Taubira s'explique sur l'étrange timing de sa démission

Pourquoi l’ancienne garde des Sceaux n’a-t-elle pas quitté le gouvernement plus tôt ? Pour ne pas satisfaire la droite, assure-t-elle, mais aussi parce qu’elle pensait qu’il était encore possible de faire changer d’avis François Hollande…

Christiane Taubira continue à dérouler son plan com’. Alors qu’elle publie ses Murmures à la jeunesse, un livre dans lequel elle étaie notamment son opposition à l’inscription de la déchéance de nationalité dans la Constitution, l’ex-garde des Sceaux en fait la promotion dans une longue interview au Monde ce mardi 2 février. L’occasion de donner sa version du calendrier de sa démission, minutieusement préparée.

Pourquoi, en effet, ne pas avoir claqué la porte dès le 23 décembre, lorsque Manuel Valls l’a désavouée en confirmant que l’extension de la déchéance de nationalité aux binationaux serait bien inscrite dans la Constitution ? D’abord, se justifie-t-elle, pour ne pas donner l’impression de céder à l’opposition qui demandait sa démission en boucle depuis son arrivée place Vendôme. « J’estime qu’on ne part pas dans le vacarme. Je ne voulais pas que le tumulte des événements brouille la lecture de mon départ, notamment qu’on le lie aux pressions de la droite« , explique Christiane Taubira.

L’ex-ministre concède aussi avoir cru que le texte pouvait encore être abandonné ou modifié : « Je pense qu’il y a eu une courte fenêtre pendant laquelle il était possible de prendre de la distance par rapport à ce que le président de la République a dit au Congrès. Mais j’ai cependant compris très vite que, sur l’essentiel, il n’y aurait pas de retour en arrière et que, puisque l’on touchait là au cœur même de l’idée républicaine du droit de la nationalité, ma place n’était plus au gouvernement. »

Toujours soucieuse d’entretenir une part de mystère, Christiane Taubira ne veut toutefois pas livrer le moment précis de sa décision, mais confirme qu’elle était prise depuis quelque temps déjà : « Ma décision formelle de partir est très antérieure à la publication du livre, même si je ne vous dirai pas la date précise. » Un détail a cependant fait douter les observateurs.

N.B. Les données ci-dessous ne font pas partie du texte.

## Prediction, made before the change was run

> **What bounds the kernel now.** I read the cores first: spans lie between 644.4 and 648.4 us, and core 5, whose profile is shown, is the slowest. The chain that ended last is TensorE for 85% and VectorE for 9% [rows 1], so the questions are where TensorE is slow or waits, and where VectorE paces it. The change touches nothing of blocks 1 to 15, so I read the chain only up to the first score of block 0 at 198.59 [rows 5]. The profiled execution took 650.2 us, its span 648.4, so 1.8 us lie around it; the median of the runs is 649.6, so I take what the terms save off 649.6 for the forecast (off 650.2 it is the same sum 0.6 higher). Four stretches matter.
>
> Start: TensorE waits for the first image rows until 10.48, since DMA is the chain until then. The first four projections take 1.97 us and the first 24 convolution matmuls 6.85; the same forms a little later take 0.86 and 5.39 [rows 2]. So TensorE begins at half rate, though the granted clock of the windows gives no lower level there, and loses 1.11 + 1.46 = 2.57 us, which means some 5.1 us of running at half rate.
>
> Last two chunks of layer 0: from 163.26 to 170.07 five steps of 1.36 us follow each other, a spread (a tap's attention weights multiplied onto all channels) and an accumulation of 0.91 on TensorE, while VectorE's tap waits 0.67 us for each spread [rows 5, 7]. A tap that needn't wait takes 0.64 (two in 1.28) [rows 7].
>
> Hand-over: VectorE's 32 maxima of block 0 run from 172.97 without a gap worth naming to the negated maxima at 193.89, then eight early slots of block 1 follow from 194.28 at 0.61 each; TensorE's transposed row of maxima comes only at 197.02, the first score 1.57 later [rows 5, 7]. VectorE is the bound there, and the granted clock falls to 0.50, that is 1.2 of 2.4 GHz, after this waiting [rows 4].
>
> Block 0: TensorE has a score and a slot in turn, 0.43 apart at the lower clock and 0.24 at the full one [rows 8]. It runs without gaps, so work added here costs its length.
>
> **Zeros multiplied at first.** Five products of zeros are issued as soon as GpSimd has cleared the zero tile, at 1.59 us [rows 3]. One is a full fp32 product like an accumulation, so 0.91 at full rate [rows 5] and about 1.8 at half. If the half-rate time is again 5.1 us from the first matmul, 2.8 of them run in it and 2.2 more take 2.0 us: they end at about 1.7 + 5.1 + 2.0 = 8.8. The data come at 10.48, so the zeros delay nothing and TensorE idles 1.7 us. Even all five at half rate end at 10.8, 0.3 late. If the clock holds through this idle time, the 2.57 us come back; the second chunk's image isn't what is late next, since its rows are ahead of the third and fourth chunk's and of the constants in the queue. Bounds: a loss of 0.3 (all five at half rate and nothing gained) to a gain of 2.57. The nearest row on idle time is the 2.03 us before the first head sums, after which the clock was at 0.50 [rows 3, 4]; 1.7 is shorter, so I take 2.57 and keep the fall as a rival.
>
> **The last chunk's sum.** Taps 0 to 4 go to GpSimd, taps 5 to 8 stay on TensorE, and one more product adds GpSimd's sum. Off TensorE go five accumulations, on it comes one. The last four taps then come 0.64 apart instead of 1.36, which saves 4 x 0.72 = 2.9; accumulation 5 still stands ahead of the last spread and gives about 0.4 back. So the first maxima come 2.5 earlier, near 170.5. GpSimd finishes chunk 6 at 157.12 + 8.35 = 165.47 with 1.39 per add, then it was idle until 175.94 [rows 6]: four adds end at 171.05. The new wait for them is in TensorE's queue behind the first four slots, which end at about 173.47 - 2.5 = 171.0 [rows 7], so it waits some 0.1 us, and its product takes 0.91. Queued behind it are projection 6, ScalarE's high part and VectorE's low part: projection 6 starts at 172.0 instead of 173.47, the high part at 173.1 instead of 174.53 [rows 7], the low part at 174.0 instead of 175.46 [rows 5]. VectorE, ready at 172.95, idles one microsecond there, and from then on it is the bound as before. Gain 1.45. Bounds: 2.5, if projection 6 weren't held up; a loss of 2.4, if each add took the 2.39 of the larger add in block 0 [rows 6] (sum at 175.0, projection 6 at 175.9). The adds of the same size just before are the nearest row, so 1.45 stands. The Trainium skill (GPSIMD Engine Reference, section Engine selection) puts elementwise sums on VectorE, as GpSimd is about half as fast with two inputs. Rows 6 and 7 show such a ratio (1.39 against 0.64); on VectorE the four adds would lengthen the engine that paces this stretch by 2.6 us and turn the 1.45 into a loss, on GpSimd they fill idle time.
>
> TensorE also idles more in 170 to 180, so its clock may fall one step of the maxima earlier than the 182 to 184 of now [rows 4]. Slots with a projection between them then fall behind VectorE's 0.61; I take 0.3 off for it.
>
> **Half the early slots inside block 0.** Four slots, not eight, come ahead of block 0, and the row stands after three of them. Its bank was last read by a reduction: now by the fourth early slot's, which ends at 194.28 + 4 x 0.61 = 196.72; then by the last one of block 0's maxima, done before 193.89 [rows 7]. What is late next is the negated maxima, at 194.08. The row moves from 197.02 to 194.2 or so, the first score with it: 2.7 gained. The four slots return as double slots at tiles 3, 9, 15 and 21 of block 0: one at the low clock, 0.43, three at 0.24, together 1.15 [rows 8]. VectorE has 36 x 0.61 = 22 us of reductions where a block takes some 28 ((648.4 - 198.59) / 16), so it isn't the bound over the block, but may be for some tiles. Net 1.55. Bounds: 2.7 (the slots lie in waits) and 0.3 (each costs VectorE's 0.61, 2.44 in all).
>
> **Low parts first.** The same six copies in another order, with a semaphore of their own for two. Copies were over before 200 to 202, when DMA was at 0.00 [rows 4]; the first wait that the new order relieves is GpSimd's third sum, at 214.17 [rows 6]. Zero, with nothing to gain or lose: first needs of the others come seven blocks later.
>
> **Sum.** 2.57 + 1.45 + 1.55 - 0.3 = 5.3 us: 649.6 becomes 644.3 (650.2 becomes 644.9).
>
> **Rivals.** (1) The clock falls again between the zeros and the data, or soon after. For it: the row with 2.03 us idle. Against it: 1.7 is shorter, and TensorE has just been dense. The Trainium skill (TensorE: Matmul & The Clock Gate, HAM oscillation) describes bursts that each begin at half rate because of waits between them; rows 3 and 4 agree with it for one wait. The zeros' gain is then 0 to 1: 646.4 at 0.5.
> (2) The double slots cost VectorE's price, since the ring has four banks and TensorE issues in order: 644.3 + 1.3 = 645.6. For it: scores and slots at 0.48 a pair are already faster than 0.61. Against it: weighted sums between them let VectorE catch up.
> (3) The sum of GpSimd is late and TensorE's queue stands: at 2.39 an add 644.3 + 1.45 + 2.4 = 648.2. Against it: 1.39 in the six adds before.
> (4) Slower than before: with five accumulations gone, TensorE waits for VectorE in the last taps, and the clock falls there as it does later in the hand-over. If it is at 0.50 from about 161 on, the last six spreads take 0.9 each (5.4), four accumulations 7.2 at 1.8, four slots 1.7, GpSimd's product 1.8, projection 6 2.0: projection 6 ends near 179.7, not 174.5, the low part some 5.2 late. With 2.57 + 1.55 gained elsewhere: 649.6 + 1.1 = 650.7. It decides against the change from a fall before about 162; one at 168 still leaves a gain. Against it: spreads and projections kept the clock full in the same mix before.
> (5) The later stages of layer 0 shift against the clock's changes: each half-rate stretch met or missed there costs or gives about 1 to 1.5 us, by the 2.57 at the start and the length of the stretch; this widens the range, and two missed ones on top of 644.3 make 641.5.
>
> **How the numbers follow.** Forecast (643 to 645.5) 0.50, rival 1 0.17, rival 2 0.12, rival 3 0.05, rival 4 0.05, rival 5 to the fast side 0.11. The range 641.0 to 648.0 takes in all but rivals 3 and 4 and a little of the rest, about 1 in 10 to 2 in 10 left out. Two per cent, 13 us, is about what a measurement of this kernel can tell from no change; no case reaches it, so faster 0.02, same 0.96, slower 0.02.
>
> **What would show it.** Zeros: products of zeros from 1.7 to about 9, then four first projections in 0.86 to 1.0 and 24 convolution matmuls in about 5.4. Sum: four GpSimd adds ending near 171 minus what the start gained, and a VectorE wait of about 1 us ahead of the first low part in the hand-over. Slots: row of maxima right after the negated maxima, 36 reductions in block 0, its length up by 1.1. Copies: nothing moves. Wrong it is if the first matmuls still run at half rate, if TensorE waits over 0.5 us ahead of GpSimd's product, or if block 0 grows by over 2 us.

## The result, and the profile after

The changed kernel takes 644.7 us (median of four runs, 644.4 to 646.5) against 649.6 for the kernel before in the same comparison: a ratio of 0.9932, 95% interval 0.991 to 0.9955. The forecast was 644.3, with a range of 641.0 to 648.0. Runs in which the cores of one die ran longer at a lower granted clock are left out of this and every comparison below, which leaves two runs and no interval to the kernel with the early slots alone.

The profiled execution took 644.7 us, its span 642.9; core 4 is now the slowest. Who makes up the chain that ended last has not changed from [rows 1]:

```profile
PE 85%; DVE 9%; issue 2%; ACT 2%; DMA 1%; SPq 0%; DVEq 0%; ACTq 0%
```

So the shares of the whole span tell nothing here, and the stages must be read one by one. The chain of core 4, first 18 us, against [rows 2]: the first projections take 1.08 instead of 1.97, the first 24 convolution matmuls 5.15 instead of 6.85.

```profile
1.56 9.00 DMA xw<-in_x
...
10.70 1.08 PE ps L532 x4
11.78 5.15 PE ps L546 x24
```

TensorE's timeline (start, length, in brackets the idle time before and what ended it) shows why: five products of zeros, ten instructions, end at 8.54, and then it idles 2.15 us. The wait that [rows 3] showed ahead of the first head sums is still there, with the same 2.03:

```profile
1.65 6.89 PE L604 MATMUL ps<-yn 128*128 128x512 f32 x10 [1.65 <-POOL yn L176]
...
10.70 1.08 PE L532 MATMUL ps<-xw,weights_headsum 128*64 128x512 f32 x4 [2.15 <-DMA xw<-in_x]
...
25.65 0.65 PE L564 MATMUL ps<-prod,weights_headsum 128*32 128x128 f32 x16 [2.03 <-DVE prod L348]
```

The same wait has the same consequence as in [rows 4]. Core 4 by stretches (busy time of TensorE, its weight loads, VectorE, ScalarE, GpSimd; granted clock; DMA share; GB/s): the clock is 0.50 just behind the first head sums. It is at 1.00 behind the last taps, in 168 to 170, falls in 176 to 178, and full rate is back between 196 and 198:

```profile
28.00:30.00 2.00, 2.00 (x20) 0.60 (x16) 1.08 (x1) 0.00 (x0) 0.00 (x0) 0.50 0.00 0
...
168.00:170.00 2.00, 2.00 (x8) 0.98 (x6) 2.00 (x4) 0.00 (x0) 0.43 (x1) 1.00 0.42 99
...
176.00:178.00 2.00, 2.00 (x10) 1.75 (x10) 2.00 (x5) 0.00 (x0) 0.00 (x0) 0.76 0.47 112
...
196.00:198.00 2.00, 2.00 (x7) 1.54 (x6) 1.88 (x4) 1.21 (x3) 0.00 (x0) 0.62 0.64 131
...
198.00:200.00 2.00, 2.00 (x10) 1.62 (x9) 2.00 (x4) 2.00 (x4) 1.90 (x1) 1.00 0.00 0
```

Sur la quatrième de couverture de son livre, Christiane Taubira est toujours présentée comme garde des Sceaux. A l’en croire, il ne faut cependant pas voir dans cette mention le signe d’hésitations de dernière minute, mais la volonté de préserver le secret jusqu’à l’officialisation de son départ : « Dans mon rapport de loyauté totale à l’égard du président de la République, j’ai choisi de tenir mon éditeur dans l’ignorance en ne le prévenant pas que je ne serais plus garde des Sceaux au moment de la parution du livre ».

Alors que la droite argue de dans l’écriture de cet ouvrage pour prouver que Christiane Taubira avait délaissé son ministère, celle-ci balaie l’argument : « Le temps que je prends pour écrire ne regarde personne, sauf si l’on me démontre que je n’ai pas fait mon travail. Durant quarante-cinq mois, j’ai passé mes jours, mes nuits et mes week-ends à travailler. Ce reproche n’a aucun sens. »

Pour le reste, Christiane Taubira prend bien soin de répéter au Monde sa position sur la révision constitutionnelle voulue par le gouvernement : « J’espère que la déchéance de nationalité ne sera pas inscrite dans la Constitution. Oui, j’espère très sincèrement que la gauche n’aura pas à assumer une telle décision ». Son avis pèsera-t-il dans le débat parlementaire ? Réponse à partir de vendredi, à l’Assemblée nationale.